→ **WHAT IS BEING ASKED**
Take the entries below and print only the lines from the one with "GROUPS = tuple((a, a" through the one with "NBOTH) - 1)]", exactly as they stand, both ends included.

[Opening DATA UNDER STUDY section]

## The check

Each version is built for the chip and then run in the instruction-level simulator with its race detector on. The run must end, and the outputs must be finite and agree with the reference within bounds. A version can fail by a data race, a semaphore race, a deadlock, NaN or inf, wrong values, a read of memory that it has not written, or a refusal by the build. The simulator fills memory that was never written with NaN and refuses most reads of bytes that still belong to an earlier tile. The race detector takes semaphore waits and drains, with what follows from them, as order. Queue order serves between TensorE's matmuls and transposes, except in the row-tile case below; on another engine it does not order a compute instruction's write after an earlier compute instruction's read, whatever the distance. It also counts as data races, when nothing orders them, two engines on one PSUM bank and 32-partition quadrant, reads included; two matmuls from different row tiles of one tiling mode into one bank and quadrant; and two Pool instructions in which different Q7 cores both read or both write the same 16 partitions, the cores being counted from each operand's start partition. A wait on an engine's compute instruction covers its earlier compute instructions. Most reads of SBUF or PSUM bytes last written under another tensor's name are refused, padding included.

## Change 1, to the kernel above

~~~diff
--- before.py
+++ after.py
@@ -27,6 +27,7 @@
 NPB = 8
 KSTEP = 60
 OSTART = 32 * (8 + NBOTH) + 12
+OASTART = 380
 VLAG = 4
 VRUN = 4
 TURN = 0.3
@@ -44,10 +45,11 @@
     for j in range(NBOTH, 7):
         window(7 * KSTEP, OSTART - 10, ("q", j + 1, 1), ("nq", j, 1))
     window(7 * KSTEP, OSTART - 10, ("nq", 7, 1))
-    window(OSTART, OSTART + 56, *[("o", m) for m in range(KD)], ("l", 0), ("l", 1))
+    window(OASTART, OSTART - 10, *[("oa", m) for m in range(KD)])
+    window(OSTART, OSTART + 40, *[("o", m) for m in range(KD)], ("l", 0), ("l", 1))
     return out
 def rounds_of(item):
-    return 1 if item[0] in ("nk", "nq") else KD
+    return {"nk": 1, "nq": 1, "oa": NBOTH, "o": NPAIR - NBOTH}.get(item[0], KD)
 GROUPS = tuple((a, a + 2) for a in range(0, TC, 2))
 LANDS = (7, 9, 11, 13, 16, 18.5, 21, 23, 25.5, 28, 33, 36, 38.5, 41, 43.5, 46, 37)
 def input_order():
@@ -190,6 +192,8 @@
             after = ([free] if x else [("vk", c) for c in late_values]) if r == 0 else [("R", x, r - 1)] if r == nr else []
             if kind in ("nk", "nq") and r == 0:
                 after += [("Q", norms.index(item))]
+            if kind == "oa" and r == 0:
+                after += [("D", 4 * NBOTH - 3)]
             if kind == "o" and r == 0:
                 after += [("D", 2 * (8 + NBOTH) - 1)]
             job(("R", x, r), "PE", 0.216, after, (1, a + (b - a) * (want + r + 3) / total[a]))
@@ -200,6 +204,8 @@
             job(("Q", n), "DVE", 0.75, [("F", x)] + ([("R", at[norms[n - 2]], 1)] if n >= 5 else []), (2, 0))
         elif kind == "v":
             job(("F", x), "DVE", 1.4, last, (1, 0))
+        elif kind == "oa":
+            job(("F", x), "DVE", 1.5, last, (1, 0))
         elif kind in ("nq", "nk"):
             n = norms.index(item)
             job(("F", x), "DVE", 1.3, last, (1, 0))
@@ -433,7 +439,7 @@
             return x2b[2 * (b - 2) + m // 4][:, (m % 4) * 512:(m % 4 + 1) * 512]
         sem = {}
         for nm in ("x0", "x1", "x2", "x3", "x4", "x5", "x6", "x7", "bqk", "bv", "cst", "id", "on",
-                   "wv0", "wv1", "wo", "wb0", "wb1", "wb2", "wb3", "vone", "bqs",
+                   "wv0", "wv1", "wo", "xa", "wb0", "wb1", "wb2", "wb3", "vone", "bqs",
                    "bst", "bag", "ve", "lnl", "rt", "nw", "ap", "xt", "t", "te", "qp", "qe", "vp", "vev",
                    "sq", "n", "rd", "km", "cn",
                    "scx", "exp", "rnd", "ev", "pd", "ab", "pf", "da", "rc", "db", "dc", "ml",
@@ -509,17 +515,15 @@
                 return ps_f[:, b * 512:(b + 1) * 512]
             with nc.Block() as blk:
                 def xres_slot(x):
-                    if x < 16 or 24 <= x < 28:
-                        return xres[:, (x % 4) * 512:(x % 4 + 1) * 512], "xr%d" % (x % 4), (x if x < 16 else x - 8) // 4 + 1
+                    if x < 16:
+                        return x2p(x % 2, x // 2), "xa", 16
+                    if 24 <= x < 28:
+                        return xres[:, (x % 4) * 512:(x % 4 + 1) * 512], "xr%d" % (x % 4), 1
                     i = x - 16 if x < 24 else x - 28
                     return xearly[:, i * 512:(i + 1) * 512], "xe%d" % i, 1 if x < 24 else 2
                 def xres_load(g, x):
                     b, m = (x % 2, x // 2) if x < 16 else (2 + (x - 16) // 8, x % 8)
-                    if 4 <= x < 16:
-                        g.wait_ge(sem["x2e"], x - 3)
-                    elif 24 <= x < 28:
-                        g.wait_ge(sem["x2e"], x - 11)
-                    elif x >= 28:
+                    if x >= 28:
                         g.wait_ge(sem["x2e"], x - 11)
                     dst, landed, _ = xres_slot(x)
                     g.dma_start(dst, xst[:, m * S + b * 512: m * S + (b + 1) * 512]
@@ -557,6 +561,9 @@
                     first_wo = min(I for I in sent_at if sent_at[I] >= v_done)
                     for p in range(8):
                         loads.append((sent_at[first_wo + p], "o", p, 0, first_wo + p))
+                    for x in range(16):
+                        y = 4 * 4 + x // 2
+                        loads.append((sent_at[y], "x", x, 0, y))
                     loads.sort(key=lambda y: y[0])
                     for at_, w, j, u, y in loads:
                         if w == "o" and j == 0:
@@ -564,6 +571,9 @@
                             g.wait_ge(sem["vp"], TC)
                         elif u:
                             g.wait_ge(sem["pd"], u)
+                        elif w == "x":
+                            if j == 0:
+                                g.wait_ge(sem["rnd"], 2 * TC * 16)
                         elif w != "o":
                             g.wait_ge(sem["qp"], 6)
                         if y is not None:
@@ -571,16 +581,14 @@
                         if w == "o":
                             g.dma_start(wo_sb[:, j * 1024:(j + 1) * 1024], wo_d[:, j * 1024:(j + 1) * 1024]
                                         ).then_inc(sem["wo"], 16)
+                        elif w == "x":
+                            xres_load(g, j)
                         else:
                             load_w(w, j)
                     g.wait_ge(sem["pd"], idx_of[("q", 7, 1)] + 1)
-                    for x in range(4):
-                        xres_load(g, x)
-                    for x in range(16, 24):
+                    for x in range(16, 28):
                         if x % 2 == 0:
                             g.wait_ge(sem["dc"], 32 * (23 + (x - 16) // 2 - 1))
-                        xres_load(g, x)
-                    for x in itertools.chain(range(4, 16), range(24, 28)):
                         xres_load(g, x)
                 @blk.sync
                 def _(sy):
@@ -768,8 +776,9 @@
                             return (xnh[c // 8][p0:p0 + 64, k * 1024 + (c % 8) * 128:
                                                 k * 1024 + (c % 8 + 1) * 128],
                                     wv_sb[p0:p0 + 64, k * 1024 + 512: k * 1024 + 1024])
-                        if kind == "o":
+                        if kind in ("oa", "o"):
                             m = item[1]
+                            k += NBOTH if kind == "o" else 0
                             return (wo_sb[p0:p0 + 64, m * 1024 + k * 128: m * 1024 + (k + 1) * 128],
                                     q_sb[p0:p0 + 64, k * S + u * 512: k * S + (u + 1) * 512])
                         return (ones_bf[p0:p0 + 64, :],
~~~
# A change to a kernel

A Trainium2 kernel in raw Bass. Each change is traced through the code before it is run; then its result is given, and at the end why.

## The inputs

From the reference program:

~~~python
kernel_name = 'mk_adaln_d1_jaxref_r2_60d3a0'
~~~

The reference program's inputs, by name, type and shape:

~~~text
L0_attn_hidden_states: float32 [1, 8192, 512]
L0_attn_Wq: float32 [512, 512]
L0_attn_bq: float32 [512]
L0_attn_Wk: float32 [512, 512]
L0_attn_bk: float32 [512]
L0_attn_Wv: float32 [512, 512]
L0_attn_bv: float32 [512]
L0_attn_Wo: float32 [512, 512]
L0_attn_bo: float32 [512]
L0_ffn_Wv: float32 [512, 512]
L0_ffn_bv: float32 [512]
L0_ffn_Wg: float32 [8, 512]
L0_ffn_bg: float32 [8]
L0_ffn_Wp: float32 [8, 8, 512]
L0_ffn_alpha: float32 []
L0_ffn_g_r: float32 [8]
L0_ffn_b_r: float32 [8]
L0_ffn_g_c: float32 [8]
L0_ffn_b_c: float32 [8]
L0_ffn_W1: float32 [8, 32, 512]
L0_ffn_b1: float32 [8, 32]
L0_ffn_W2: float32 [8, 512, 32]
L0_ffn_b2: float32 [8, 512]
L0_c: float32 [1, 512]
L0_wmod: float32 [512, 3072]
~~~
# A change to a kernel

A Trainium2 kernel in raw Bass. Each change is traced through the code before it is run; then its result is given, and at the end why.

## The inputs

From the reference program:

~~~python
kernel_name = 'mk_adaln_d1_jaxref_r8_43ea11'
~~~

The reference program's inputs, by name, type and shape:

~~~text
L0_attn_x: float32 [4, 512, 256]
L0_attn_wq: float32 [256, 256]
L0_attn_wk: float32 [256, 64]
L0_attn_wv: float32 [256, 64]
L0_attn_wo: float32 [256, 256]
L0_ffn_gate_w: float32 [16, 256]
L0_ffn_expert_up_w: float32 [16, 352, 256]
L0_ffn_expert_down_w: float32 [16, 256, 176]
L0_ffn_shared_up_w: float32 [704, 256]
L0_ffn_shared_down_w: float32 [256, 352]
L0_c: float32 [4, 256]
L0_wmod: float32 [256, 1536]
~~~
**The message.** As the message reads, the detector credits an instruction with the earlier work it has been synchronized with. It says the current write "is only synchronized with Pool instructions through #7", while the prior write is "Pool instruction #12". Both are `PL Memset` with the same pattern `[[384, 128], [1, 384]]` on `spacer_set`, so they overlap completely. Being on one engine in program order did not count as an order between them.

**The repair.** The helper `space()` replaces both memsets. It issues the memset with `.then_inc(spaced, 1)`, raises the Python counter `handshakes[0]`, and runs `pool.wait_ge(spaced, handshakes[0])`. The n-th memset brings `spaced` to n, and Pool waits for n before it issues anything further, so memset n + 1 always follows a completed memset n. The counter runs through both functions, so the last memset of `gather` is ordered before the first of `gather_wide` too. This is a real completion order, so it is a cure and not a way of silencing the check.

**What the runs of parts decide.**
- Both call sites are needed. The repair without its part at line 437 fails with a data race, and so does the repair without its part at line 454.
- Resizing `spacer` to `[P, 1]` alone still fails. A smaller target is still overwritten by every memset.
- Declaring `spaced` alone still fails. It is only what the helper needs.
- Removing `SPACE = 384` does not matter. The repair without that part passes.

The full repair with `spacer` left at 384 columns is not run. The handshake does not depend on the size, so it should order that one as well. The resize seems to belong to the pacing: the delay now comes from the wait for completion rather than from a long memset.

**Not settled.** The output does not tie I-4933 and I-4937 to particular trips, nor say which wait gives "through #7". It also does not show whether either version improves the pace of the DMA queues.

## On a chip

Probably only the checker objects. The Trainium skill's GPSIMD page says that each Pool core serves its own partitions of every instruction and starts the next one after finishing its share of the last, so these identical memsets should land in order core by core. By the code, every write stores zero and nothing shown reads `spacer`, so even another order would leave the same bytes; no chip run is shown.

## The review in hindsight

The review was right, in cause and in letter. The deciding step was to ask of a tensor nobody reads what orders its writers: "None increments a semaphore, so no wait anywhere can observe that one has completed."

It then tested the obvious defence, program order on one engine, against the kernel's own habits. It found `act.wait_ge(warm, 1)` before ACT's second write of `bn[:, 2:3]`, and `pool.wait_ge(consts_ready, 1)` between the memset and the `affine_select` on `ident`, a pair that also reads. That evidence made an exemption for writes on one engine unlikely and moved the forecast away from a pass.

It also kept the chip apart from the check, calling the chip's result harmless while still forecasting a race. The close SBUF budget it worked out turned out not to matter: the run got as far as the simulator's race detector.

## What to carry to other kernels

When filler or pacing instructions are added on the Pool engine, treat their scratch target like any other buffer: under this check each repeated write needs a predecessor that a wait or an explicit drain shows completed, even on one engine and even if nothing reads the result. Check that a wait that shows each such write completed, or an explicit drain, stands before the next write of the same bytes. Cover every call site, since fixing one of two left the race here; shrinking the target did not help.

[Closing DATA UNDER STUDY section]

→ **RESULT OF THE TASK**
 GROUPS = tuple((a, a + 2) for a in range(0, TC, 2))
 LANDS = (7, 9, 11, 13, 16, 18.5, 21, 23, 25.5, 28, 33, 36, 38.5, 41, 43.5, 46, 37)
 def input_order():
@@ -190,6 +192,8 @@
             after = ([free] if x else [("vk", c) for c in late_values]) if r == 0 else [("R", x, r - 1)] if r == nr else []
             if kind in ("nk", "nq") and r == 0:
                 after += [("Q", norms.index(item))]
+            if kind == "oa" and r == 0:
+                after += [("D", 4 * NBOTH - 3)]
             if kind == "o" and r == 0:
                 after += [("D", 2 * (8 + NBOTH) - 1)]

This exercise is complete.